Where the listing below has a line with "i in range(NADJ)]", write out exactly that line and every line after it, stopping after the line with "adj_n, adj_free = 0, [None] * NADJ".

%%

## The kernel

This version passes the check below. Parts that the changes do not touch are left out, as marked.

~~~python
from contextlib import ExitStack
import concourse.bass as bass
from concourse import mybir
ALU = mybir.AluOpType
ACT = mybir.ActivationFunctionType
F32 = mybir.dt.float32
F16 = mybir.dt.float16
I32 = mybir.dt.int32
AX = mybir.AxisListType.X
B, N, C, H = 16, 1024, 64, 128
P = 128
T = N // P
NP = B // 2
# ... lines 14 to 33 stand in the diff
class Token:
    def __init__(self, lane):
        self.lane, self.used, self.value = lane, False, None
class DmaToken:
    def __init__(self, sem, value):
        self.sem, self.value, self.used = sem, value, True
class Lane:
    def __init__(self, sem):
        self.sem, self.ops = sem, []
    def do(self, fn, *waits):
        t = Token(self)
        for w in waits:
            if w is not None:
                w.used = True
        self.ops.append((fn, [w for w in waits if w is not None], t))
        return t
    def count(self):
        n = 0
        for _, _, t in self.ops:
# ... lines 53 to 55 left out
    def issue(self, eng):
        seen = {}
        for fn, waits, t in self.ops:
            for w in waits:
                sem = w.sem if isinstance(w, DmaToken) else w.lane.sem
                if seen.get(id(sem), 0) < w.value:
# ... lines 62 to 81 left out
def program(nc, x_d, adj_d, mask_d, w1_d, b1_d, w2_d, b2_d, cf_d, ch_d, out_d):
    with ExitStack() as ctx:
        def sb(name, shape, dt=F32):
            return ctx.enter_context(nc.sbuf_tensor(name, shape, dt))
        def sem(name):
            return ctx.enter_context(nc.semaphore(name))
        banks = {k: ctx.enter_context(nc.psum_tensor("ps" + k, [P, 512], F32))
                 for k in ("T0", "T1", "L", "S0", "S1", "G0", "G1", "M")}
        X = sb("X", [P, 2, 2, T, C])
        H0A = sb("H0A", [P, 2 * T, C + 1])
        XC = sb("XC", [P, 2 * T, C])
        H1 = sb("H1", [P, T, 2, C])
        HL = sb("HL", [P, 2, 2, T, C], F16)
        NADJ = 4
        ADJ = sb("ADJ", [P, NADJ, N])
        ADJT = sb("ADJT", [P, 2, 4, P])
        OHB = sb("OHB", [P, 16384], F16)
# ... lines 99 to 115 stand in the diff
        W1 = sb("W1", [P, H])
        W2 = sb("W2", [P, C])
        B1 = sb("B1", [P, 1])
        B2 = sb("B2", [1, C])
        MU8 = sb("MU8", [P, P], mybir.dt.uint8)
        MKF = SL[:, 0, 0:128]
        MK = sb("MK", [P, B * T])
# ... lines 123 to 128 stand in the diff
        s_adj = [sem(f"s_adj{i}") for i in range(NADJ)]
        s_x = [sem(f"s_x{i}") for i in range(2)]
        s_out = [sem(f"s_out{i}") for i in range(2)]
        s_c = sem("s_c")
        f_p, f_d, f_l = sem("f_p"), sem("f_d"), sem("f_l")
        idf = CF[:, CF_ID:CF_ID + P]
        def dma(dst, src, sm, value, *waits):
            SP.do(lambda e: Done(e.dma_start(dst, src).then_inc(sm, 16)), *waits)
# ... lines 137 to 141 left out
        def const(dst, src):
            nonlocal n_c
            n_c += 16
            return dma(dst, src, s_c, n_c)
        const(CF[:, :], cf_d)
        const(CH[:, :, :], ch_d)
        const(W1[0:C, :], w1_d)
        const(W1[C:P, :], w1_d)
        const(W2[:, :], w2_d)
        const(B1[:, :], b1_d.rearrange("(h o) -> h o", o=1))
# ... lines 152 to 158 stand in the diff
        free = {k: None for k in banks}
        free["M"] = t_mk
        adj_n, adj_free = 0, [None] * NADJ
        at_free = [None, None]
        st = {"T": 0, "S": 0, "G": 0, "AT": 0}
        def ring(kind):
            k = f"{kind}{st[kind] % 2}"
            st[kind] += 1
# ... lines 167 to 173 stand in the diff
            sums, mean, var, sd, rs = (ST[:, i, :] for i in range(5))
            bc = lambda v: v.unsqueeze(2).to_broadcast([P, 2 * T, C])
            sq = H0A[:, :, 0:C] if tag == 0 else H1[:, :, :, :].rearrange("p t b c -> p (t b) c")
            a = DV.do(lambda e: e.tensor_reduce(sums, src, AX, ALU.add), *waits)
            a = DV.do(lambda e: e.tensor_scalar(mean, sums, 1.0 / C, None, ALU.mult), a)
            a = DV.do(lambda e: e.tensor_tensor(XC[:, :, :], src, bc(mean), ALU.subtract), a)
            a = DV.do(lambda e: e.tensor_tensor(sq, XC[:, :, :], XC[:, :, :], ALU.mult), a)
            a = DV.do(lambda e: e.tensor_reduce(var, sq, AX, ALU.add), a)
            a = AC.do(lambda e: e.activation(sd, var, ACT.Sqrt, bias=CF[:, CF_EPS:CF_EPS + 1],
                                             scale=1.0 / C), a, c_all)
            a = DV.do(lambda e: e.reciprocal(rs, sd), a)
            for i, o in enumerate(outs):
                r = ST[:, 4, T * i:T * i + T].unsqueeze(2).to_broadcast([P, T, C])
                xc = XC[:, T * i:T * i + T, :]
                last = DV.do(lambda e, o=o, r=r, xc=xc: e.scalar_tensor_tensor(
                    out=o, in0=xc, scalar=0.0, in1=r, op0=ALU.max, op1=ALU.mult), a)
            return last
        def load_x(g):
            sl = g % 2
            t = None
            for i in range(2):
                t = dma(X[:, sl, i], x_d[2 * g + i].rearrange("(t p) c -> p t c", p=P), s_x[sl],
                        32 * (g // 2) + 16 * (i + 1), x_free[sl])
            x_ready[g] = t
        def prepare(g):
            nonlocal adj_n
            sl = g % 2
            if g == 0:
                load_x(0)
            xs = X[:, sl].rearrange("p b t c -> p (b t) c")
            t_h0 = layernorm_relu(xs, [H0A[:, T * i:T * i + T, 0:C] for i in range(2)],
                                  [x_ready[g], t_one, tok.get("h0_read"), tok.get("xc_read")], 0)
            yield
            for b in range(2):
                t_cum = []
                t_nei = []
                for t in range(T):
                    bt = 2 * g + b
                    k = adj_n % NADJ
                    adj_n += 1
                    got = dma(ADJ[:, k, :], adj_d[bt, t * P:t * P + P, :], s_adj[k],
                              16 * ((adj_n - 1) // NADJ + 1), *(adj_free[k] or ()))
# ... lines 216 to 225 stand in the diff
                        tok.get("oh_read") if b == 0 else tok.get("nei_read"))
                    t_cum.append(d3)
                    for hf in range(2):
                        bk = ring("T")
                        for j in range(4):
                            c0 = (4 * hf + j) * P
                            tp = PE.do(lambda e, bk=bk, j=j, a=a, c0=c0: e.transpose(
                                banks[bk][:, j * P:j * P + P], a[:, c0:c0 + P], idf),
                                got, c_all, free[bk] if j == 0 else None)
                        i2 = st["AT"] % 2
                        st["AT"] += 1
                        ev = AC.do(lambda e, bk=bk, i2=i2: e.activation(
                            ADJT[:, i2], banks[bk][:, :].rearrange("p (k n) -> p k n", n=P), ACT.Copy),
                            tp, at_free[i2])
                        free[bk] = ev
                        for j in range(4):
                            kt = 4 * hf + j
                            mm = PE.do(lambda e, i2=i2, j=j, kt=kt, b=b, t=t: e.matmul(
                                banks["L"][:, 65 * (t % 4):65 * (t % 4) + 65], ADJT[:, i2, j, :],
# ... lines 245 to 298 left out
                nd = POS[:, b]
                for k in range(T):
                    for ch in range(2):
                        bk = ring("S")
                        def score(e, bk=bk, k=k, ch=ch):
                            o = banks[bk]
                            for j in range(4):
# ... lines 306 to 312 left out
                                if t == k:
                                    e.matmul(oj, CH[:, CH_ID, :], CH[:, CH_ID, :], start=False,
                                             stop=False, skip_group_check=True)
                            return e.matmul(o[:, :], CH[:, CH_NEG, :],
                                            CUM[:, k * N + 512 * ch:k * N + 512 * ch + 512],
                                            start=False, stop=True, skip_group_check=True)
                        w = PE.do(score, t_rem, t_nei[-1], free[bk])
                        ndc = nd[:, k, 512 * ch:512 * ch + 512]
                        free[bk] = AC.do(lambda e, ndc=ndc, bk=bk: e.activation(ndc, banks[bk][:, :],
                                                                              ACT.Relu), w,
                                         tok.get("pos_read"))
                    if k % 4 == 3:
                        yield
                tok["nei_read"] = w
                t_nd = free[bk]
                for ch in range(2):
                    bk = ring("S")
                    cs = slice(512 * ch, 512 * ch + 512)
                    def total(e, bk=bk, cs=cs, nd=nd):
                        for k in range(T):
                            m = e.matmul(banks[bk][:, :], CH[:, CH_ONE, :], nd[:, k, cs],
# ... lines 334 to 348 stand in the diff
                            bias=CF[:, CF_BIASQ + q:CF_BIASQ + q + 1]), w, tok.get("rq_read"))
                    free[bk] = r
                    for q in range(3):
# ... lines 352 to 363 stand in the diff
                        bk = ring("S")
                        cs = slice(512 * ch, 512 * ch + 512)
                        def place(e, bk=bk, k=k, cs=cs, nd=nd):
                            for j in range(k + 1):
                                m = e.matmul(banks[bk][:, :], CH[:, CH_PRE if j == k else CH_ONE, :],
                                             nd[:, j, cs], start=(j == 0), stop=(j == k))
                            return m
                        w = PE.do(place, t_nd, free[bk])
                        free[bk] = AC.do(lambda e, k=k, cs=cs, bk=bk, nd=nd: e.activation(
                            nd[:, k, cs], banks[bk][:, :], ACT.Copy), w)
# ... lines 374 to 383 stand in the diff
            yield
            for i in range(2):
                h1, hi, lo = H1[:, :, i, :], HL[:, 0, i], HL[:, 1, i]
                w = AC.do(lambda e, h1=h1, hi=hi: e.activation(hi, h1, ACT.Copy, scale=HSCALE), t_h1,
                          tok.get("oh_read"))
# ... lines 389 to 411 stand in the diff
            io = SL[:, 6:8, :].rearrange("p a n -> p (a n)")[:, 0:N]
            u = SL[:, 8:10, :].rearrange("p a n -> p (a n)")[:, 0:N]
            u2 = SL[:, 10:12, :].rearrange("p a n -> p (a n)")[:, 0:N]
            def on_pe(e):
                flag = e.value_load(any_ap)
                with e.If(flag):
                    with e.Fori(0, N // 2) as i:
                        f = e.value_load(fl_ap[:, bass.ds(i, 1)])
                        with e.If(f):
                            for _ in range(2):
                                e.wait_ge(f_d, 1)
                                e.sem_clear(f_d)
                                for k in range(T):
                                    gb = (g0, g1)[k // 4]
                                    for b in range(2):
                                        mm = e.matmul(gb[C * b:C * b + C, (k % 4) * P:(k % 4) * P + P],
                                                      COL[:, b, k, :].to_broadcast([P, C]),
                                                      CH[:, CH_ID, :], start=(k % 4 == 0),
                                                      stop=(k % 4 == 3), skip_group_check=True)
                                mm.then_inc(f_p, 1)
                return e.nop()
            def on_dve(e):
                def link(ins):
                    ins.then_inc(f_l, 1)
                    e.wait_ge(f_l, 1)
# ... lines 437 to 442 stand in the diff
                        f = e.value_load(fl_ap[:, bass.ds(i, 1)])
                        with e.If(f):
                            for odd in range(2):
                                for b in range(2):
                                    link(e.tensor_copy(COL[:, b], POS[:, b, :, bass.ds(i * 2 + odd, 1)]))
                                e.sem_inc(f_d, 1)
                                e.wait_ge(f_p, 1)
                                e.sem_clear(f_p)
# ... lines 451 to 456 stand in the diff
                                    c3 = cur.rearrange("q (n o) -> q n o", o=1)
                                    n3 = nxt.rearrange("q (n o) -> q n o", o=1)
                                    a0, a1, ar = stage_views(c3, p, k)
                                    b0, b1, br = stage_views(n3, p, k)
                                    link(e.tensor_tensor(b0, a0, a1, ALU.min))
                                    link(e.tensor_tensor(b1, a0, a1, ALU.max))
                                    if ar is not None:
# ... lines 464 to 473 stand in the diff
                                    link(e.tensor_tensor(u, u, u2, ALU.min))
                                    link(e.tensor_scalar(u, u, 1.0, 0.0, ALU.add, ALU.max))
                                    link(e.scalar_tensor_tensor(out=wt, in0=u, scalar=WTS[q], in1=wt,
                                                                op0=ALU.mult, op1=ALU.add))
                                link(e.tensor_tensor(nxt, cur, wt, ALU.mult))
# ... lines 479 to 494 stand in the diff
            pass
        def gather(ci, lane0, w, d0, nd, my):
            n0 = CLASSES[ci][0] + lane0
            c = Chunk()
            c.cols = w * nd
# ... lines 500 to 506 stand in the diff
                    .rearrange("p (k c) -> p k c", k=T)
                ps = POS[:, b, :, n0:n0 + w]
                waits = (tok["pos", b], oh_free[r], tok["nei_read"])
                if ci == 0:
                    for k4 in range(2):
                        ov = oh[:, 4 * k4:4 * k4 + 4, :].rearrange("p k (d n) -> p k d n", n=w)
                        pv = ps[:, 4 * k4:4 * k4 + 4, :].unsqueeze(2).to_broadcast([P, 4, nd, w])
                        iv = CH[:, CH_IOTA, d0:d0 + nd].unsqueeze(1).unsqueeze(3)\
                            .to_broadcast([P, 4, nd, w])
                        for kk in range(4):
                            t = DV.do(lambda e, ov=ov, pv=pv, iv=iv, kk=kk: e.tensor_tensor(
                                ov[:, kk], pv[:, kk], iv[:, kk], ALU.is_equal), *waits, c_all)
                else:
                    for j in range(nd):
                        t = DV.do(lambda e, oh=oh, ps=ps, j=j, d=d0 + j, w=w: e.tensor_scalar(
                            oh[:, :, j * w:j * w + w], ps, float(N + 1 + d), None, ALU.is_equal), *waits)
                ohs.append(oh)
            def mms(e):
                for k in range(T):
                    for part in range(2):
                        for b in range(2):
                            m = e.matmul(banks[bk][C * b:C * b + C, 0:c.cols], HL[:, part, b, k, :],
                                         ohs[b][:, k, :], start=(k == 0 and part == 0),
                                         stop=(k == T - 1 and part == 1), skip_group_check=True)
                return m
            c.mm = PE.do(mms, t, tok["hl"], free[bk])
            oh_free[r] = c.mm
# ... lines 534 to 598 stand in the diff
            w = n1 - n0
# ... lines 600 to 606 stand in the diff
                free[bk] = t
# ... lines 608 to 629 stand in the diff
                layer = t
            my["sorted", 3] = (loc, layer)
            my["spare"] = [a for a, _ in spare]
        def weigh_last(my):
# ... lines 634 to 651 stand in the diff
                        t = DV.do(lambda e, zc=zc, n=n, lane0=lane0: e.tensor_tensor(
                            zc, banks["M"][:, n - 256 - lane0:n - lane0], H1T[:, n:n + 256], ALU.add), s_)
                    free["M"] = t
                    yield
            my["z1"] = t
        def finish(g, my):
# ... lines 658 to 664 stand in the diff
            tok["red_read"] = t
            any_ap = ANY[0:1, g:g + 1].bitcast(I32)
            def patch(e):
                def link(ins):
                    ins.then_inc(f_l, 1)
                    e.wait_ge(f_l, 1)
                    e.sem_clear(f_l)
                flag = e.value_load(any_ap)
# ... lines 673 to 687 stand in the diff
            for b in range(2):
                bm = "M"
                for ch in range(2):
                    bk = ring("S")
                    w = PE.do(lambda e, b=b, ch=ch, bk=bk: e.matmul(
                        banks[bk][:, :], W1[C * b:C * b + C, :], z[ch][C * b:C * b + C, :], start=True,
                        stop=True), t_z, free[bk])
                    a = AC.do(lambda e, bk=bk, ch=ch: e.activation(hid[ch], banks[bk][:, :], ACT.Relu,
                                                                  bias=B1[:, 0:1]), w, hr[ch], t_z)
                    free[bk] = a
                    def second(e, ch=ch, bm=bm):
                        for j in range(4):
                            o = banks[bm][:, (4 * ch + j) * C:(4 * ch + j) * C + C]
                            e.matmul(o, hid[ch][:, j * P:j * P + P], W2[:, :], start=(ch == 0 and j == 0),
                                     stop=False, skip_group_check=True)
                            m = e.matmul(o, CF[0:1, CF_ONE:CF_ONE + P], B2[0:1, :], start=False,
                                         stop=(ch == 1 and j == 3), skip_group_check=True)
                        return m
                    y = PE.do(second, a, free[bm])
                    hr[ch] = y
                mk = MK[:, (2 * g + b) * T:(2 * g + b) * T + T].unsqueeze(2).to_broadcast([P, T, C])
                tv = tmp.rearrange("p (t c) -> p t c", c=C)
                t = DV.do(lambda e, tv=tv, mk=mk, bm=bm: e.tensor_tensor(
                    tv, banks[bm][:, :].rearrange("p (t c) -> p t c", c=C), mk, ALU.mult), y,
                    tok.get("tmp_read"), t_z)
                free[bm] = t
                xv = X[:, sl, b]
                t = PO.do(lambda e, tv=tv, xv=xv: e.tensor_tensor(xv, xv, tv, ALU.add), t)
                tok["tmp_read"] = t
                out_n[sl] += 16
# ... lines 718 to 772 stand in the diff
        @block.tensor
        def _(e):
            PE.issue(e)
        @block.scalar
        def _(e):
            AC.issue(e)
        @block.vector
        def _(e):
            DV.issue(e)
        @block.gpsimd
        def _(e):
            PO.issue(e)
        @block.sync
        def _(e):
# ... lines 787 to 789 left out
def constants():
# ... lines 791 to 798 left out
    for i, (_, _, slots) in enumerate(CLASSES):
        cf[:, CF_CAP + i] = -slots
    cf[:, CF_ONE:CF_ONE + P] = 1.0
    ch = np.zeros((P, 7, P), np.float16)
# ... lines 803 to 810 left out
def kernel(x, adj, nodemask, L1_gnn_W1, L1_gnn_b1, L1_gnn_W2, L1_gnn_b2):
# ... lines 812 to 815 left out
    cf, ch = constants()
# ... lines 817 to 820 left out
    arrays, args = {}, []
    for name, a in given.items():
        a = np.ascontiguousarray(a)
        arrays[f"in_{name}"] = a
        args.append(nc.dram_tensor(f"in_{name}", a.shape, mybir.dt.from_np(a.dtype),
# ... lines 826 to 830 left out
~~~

%%

### Exercise answer:
        s_adj = [sem(f"s_adj{i}") for i in range(NADJ)]
        s_x = [sem(f"s_x{i}") for i in range(2)]
        s_out = [sem(f"s_out{i}") for i in range(2)]
        s_c = sem("s_c")
        f_p, f_d, f_l = sem("f_p"), sem("f_d"), sem("f_l")
        idf = CF[:, CF_ID:CF_ID + P]
        def dma(dst, src, sm, value, *waits):
            SP.do(lambda e: Done(e.dma_start(dst, src).then_inc(sm, 16)), *waits)
# ... lines 137 to 141 left out
        def const(dst, src):
            nonlocal n_c
            n_c += 16
            return dma(dst, src, s_c, n_c)
        const(CF[:, :], cf_d)
        const(CH[:, :, :], ch_d)
        const(W1[0:C, :], w1_d)
        const(W1[C:P, :], w1_d)
        const(W2[:, :], w2_d)
        const(B1[:, :], b1_d.rearrange("(h o) -> h o", o=1))
# ... lines 152 to 158 stand in the diff
        free = {k: None for k in banks}
        free["M"] = t_mk
        adj_n, adj_free = 0, [None] * NADJ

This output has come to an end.